Да, лучше. Это было далеко и неправда, и не с ним, но эта память была недавней, еще жила в мышцах.

Монах прикрыл глаза и медленно, с расстановкой прочел:

– Любовь долготерпит. Милосердствует. Любовь не завидует. Любовь не превозносится. Не гордится. Не бесчинствует. Не ищет своего. Не раздражается. Не мыслит зла. Не радуется неправде, а сорадуется истине. Все покрывает. Всему верит. Всего надеется. Все переносит.

…Мир сужался. Дело было даже не в преследователях. Просто из всех вещей на свете вкус остался только у двух: у крови жертвы и тела Милены. Милена была единственным светлым пятном – как луна в непроглядно-чёрном небе.

Солнца он не видел уже давно.

– Она меня почти убила тогда, а я её – совсем. – Игорь закрыл глаза. – Испугался. Умирать не захотел. – Он скривился. – Я же трюкач-профи. Риск – мой любимый наркотик. Только это верняк был. Стена – и никаких шансов. И я её убил. Но это же сплошь и рядом бывает. За меньшее, вообще ни за что. Ты мне говоришь, ад настоящий, так он хоть настоящий… А это все что? Что, мои родители друг друга не поубивали? Ещё верней, чем мы с Миленой, даром, что оба живы…

Раньше ему от этой мысли, он помнил, хотелось выть, хотелось… рвануть куда-то и пробить эту хрустальную сферу головой – как на той старой картинке. Только не для того, чтобы посмотреть наружу, а чтобы сфера осыпалась с хрустом, разлетелась на мелкие безобидные кусочки – и что-то начало, наконец, происходить… Он помнил, он постарался это удержать.

– Верно, – согласился монах. – Мало кто сейчас умеет. Как и было предсказано давным-давно: по причине беззакония во многих охладеет любовь. Вот только ты – именно ты – от этого неумения стал серийным убийцей. Сколько у вашей парочки на счету?
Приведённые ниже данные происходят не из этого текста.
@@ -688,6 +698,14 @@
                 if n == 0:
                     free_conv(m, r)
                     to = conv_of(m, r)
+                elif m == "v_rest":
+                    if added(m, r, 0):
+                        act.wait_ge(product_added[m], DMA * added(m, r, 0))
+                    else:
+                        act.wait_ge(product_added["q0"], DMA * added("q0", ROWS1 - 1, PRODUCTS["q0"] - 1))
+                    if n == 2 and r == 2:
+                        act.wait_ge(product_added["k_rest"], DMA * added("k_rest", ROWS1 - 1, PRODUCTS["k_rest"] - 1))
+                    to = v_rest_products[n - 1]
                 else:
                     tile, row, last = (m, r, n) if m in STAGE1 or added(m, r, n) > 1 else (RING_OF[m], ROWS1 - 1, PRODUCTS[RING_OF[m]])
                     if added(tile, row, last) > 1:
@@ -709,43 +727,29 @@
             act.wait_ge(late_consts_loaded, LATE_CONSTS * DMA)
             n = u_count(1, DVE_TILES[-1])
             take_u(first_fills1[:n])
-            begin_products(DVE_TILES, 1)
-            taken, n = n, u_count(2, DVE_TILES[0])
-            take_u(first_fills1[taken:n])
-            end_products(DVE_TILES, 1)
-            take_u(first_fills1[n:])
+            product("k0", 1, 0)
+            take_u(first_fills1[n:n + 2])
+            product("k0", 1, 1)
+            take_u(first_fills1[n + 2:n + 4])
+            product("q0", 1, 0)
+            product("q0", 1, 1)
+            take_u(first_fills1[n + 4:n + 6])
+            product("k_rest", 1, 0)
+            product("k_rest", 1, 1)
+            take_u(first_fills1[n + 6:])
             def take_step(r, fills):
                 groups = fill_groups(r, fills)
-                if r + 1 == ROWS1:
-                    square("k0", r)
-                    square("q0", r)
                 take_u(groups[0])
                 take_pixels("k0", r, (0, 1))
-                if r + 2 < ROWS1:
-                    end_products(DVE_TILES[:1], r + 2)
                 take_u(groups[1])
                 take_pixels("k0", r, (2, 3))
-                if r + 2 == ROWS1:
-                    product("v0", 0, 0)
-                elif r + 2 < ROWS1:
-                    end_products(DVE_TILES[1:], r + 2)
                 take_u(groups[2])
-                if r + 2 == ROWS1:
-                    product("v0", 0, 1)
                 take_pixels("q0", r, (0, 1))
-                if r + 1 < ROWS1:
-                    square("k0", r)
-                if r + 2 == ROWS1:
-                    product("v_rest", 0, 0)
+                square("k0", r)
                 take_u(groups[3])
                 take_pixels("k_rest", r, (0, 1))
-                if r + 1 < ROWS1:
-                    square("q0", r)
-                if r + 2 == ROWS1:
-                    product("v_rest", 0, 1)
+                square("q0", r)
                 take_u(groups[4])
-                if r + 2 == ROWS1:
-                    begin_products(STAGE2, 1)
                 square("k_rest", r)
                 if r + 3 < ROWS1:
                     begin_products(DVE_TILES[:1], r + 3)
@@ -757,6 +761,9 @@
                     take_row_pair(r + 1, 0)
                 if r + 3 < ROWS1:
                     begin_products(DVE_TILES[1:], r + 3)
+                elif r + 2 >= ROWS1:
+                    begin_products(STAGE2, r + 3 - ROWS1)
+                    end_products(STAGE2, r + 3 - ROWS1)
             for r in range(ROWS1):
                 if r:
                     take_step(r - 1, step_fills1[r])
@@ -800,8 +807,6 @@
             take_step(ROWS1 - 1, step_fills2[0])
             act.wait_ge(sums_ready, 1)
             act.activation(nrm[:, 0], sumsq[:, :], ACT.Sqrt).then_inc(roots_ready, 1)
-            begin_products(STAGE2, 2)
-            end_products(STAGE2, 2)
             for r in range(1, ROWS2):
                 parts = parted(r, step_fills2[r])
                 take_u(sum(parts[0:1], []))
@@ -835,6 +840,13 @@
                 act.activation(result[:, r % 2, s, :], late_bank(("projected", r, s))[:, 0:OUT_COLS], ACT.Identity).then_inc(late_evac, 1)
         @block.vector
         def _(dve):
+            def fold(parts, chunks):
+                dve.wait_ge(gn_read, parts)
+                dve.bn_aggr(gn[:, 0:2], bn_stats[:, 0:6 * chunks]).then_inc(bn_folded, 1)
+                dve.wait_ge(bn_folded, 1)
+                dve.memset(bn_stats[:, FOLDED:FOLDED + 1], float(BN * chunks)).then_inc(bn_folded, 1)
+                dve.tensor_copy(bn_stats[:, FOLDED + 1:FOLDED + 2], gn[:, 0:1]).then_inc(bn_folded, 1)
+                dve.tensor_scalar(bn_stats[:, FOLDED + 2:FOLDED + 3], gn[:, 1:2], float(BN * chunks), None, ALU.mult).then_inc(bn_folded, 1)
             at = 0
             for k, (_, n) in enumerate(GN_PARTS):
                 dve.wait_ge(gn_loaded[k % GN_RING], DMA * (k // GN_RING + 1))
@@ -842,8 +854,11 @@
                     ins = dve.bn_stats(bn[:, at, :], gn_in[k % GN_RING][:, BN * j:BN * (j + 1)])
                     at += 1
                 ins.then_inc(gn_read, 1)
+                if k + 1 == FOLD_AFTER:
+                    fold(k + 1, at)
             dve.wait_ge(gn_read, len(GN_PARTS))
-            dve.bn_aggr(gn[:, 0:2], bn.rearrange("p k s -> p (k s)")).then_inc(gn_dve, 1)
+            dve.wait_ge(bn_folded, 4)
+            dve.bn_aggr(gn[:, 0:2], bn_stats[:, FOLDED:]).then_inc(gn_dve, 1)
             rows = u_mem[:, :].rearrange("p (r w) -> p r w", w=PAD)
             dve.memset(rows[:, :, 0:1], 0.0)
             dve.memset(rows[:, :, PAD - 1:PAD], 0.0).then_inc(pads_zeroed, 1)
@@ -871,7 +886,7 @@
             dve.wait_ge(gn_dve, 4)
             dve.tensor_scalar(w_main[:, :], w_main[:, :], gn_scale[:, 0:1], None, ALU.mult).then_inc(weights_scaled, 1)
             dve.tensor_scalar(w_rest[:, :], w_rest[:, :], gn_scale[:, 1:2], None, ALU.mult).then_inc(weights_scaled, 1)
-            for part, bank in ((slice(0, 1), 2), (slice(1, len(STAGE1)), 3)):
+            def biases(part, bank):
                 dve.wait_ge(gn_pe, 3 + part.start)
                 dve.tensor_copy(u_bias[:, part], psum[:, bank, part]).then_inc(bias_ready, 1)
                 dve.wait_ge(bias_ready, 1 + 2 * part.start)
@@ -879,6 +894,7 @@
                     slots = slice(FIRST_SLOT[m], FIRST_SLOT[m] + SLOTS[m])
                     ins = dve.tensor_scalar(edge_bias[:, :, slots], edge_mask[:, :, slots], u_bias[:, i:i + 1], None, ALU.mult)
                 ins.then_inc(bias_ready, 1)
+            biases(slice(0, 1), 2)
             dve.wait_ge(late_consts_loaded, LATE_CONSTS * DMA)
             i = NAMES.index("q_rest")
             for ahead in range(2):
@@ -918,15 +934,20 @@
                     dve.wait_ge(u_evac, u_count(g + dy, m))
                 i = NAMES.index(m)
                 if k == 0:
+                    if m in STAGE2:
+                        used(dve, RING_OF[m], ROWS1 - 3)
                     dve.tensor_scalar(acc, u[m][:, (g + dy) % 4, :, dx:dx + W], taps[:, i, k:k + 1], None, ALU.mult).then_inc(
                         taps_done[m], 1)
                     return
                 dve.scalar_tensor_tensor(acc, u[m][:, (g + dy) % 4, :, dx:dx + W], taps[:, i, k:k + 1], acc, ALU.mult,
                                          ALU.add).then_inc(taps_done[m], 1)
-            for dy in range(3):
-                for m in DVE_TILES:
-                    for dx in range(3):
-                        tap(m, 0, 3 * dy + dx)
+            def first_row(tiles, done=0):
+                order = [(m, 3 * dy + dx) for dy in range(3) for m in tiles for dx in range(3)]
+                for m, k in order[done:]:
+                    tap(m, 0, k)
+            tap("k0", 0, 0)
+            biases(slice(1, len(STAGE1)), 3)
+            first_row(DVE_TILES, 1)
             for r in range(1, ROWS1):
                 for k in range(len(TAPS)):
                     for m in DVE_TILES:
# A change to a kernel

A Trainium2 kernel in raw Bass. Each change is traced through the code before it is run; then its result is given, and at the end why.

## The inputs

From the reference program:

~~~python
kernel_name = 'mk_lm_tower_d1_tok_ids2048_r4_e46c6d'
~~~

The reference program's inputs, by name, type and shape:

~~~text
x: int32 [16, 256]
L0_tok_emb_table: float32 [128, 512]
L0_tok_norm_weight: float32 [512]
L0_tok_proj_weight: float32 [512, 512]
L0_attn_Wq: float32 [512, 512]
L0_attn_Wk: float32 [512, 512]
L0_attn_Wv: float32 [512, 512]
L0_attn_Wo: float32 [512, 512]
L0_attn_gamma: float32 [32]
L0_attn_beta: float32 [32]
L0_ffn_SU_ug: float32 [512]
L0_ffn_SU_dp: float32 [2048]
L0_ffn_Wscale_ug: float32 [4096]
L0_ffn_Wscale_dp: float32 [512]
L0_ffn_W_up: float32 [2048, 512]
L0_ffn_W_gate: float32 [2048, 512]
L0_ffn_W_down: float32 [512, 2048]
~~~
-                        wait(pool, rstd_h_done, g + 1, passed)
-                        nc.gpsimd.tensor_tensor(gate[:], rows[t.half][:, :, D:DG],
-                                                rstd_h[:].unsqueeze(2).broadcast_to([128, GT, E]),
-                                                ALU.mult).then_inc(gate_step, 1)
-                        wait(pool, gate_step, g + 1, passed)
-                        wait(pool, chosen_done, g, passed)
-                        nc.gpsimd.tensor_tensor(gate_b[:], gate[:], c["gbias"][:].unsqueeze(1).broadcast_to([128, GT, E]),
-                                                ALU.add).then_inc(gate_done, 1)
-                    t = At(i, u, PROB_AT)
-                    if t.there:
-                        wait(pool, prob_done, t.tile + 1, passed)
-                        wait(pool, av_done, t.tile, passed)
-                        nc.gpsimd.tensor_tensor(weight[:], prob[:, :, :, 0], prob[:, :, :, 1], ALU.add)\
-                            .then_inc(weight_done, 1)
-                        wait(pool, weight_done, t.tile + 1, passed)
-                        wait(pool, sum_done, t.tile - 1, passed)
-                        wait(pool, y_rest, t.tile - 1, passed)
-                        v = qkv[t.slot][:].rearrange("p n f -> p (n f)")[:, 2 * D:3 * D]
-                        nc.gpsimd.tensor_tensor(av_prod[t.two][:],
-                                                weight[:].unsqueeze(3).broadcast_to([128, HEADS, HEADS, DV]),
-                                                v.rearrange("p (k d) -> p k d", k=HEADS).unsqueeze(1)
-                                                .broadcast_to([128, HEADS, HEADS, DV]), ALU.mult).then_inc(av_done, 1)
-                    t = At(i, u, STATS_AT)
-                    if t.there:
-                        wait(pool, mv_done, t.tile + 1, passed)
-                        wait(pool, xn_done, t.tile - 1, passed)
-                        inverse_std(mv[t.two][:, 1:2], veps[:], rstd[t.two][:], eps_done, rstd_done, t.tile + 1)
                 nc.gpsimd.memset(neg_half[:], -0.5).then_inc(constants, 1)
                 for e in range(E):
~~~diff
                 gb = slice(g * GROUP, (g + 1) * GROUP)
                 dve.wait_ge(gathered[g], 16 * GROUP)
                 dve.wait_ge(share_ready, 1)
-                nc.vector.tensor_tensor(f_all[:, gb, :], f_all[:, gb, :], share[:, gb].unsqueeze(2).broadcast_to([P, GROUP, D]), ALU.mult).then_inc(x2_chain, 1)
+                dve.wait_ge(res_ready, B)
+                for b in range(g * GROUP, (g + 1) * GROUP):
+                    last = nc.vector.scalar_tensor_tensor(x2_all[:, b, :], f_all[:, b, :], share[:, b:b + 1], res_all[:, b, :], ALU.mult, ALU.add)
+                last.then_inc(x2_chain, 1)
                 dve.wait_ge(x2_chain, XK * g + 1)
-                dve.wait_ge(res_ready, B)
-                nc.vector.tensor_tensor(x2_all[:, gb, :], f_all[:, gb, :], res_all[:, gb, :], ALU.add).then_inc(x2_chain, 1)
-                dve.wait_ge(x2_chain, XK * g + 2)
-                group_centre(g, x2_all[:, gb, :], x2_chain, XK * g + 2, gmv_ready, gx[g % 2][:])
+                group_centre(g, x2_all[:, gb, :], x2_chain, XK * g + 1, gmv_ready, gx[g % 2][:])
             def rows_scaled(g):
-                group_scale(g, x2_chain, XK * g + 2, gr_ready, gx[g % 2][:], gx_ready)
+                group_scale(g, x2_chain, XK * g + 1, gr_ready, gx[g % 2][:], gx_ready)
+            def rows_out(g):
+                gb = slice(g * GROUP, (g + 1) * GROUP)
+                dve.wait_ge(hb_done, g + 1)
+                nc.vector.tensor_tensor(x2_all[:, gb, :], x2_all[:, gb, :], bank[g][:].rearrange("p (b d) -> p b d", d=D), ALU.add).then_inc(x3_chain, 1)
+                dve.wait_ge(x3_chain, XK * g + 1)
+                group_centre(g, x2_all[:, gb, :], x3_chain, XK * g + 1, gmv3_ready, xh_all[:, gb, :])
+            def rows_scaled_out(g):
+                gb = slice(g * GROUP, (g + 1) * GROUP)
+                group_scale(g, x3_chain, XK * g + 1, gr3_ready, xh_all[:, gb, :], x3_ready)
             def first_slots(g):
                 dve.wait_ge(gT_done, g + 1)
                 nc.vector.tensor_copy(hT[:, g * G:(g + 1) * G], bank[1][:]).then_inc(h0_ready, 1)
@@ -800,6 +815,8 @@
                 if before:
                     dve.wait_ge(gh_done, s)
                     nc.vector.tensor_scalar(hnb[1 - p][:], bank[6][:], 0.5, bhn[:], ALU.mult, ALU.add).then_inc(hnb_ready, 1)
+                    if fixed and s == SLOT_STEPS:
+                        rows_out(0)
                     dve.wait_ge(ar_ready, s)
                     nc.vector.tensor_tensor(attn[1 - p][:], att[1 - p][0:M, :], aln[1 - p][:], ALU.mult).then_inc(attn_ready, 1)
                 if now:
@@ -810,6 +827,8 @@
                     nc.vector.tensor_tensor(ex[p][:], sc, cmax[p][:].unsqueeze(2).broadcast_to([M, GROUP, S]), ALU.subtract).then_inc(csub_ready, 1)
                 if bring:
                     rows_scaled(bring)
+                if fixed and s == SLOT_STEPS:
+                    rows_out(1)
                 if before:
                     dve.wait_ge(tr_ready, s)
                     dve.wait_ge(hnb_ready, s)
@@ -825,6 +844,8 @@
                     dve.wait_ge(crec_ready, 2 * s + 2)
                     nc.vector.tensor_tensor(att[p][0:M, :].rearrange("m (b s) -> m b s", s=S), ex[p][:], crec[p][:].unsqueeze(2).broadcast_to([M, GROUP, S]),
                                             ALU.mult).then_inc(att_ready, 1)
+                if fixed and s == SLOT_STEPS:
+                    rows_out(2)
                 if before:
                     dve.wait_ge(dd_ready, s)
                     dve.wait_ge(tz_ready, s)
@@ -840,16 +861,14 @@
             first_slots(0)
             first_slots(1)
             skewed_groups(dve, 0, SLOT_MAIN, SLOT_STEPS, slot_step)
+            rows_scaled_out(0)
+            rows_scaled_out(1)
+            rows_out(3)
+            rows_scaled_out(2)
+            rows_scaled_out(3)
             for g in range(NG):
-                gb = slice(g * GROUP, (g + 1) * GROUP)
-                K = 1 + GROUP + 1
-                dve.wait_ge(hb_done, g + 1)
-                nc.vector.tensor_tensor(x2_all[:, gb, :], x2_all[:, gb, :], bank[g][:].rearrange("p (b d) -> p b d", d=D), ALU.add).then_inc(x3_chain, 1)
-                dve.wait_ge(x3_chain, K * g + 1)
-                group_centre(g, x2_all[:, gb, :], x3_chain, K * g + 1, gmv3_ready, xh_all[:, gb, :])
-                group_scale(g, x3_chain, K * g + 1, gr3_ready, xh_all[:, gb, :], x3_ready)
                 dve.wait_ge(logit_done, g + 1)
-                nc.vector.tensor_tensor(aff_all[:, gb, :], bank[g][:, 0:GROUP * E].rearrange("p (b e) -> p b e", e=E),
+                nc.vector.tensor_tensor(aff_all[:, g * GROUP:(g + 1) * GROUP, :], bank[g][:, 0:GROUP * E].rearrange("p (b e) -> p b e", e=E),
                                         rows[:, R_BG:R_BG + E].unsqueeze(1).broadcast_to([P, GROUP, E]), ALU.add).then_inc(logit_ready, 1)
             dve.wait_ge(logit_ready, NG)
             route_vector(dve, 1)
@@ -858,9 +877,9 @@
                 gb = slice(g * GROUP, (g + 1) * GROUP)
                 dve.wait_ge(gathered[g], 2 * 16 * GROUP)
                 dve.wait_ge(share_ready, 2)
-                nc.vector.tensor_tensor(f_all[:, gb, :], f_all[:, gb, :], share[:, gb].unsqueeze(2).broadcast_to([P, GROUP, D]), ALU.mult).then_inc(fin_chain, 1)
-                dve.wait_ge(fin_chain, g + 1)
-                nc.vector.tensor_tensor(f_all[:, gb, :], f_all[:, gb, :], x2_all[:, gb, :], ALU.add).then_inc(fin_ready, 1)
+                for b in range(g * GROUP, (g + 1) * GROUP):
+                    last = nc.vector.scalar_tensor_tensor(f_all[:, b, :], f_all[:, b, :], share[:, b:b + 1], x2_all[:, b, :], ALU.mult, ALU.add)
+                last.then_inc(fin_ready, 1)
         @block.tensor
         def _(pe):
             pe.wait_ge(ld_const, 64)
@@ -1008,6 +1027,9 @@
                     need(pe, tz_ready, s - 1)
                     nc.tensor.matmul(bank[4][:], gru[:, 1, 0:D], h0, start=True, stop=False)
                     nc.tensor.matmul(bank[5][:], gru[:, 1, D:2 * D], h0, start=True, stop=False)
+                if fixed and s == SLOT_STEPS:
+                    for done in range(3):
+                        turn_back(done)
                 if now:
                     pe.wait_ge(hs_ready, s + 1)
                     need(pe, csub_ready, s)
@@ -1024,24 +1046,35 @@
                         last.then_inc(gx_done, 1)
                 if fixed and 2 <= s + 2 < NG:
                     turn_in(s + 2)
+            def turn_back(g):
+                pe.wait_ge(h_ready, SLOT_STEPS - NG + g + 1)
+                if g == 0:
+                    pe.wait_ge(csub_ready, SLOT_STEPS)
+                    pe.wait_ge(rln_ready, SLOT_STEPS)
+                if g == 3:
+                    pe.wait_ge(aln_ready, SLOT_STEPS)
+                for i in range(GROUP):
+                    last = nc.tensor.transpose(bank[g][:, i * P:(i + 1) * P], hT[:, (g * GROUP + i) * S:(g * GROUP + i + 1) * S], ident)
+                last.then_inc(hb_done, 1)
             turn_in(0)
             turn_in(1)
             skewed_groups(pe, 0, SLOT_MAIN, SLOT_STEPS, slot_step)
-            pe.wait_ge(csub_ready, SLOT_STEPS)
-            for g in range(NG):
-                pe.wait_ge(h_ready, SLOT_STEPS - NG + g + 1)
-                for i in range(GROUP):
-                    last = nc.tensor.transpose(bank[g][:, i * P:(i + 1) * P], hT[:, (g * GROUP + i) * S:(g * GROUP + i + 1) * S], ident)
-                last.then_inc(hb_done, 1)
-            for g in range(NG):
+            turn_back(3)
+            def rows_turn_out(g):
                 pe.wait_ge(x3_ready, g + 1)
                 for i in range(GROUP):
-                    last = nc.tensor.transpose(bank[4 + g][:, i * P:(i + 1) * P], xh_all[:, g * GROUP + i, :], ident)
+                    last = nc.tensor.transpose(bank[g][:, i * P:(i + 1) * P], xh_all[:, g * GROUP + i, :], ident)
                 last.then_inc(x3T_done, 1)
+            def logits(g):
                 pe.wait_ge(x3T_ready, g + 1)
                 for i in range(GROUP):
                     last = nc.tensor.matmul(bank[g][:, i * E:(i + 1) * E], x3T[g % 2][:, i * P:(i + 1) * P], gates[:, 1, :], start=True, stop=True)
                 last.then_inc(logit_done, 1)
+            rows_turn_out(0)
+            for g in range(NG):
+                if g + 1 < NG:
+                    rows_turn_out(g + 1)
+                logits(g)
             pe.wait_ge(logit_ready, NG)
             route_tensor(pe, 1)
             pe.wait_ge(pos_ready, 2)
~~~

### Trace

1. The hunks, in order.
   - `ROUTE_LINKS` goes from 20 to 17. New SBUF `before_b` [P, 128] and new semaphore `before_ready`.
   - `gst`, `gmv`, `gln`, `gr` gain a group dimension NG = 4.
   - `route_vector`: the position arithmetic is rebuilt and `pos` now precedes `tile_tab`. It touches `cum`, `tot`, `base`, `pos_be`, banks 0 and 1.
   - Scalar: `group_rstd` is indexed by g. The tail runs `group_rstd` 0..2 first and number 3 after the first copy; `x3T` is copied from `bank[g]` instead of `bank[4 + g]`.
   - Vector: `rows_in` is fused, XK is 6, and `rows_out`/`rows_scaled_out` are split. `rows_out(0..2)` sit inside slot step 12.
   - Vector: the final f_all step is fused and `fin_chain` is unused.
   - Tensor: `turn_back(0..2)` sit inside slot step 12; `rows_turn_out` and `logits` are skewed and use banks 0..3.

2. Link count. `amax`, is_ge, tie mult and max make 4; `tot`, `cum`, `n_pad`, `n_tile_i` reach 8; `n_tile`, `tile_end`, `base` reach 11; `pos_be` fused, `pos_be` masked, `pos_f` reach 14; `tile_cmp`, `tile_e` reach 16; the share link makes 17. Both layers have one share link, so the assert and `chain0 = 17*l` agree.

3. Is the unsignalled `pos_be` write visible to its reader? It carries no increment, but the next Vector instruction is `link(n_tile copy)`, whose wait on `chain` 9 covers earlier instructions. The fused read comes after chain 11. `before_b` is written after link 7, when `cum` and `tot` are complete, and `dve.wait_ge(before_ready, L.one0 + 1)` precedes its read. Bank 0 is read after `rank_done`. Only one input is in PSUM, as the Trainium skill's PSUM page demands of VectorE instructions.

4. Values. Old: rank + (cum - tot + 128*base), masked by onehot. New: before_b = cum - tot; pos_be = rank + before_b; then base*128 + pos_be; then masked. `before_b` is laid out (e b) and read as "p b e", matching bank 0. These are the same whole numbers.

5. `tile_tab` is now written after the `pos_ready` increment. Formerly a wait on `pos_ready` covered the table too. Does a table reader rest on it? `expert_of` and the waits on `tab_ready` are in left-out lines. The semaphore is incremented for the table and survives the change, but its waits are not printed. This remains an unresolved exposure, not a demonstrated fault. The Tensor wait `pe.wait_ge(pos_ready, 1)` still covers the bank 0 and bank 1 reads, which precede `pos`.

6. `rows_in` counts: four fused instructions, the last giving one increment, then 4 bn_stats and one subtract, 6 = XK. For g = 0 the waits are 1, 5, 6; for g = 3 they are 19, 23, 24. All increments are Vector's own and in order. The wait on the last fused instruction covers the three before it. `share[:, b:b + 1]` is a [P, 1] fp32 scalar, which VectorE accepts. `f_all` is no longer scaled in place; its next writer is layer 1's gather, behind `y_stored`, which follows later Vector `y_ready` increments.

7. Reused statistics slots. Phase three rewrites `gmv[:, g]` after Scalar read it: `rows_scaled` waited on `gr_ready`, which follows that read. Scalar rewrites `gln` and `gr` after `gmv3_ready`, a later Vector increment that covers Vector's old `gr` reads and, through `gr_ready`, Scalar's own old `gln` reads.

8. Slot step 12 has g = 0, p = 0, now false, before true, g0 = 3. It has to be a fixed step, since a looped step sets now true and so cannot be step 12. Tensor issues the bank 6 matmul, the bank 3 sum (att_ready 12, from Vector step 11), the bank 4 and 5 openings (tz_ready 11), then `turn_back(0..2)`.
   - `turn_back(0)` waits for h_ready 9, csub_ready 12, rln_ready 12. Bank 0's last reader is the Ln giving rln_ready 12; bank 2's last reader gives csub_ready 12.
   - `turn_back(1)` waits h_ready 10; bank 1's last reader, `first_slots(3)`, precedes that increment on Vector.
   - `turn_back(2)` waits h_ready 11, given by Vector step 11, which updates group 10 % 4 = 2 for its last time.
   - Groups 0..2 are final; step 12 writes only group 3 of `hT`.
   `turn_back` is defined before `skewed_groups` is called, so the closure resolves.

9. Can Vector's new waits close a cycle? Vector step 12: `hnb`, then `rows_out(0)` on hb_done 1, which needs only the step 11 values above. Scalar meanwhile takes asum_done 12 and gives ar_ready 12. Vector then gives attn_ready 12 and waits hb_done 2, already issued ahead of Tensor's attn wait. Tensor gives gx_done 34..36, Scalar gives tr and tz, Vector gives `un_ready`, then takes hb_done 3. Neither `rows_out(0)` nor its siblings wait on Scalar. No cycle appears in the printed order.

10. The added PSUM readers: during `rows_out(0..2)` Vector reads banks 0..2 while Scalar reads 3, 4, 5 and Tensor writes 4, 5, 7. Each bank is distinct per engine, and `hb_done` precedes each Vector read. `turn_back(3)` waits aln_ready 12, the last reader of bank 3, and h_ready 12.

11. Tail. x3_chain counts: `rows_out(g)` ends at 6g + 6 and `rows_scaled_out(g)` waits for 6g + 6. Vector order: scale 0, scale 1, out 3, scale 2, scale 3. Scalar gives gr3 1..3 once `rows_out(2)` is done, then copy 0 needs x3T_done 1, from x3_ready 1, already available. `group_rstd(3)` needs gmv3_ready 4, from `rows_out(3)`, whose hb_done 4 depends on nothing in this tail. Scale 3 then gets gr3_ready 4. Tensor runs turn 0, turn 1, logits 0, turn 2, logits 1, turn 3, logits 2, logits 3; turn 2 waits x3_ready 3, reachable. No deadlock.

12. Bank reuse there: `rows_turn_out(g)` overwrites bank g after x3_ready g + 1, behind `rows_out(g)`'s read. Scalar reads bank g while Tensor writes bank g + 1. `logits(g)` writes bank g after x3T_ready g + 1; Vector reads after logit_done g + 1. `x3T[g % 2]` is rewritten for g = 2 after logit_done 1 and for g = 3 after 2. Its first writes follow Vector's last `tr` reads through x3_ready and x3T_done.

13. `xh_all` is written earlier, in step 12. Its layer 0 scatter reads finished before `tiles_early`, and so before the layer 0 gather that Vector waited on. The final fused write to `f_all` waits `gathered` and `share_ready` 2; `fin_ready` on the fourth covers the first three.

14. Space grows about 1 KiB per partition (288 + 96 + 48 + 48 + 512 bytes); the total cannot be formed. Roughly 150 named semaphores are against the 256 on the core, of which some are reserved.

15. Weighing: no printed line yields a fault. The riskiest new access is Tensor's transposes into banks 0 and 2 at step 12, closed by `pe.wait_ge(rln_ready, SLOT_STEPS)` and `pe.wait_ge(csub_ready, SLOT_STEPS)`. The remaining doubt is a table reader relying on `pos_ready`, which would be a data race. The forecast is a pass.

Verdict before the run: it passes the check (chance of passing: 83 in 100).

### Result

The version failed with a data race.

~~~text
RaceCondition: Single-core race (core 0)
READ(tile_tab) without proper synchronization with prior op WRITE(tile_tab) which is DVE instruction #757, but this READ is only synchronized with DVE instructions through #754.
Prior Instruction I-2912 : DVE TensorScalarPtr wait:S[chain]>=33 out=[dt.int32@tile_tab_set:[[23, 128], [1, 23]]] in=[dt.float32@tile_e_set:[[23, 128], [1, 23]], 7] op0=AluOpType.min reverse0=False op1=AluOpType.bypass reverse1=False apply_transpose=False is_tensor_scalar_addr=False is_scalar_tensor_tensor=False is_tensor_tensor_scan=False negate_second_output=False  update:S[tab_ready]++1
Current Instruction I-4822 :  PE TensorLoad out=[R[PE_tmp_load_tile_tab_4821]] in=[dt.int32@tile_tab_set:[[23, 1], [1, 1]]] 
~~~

Игорь не мог точно ответить на этот вопрос – особенно с учетом резни в Екатеринославе. Они с Миленой мотались по всей Восточной Европе. Жертв выбирали среди самых подонков, отпетых «козлов». Входили в ночной бар при низкопробной гостинице, интересовались, у кого тут можно разжиться «хрусталиком» или «пудрой». Дожидались конца его рабочей смены, для вида прикупив порцию дряни – а потом пасли его до ближайшей подворотни. Или же Игорь выдавал себя за сутенера, продающего девочку, и искал коллегу. Крови хватало на месяц, того, что находилось в карманах – на гораздо меньший срок. Сбережения Милены вышли через год, и Игорь освоил ещё одну ночную специальность – навыки трюкача вкупе с вампирскими кондициями сделали его хорошим вором. Вскоре присоединилась и Милена. Они никогда не трогали «гражданских», но два раза им пришлось отбиваться от охраны. После второго их стали искать плотно. Пришлось бежать на восток. Украина, в перспективе Россия, а потом – если выживут – Сибирь… Там, по слухам, такие как они могли даже легализоваться – если бы какой-то из местных кланов согласился использовать их как наёмников. На Сибирь они, впрочем, всерьёз не рассчитывали.

 
И в этом мире мне нечего больше терять,
Кроме мёртвого чувства предельной вины.
Мне осталось одно только: петь и плясать
В восходящих потоках сияния чёрной луны…
 

– Я, – сказал Игорь, морщась, – был убийцей ровно один раз. Ваши мне помешали, но если бы не они, я бы не остановился. Дозрел. Я потому лежу и не рыпаюсь. И лук твой долготерплю как от любви великой. А тех, кого мы ели, извини, я считать не могу. Если б я раньше с ними ближе познакомился, я бы их раньше убивать начал. Без всякой жажды. Но ведь и я не так уж плох. Не хуже других. И сильно это вам помешает? Коль до когтей у них дойдет? И правильно, что не помешает.

– Ты их убивал не потому что ты немного лучше. А потому что тебя мучила Жажда. А она тебя мучила – потому что ты согласился на инициацию, зная, что будет потом. И если бы тебя припекло в местности, где поблизости ни одного подонка, ты бы прекрасно управился и с хорошим человеком. Потом бы, конечно, тоже придумал что-нибудь, чтобы оправдать себя.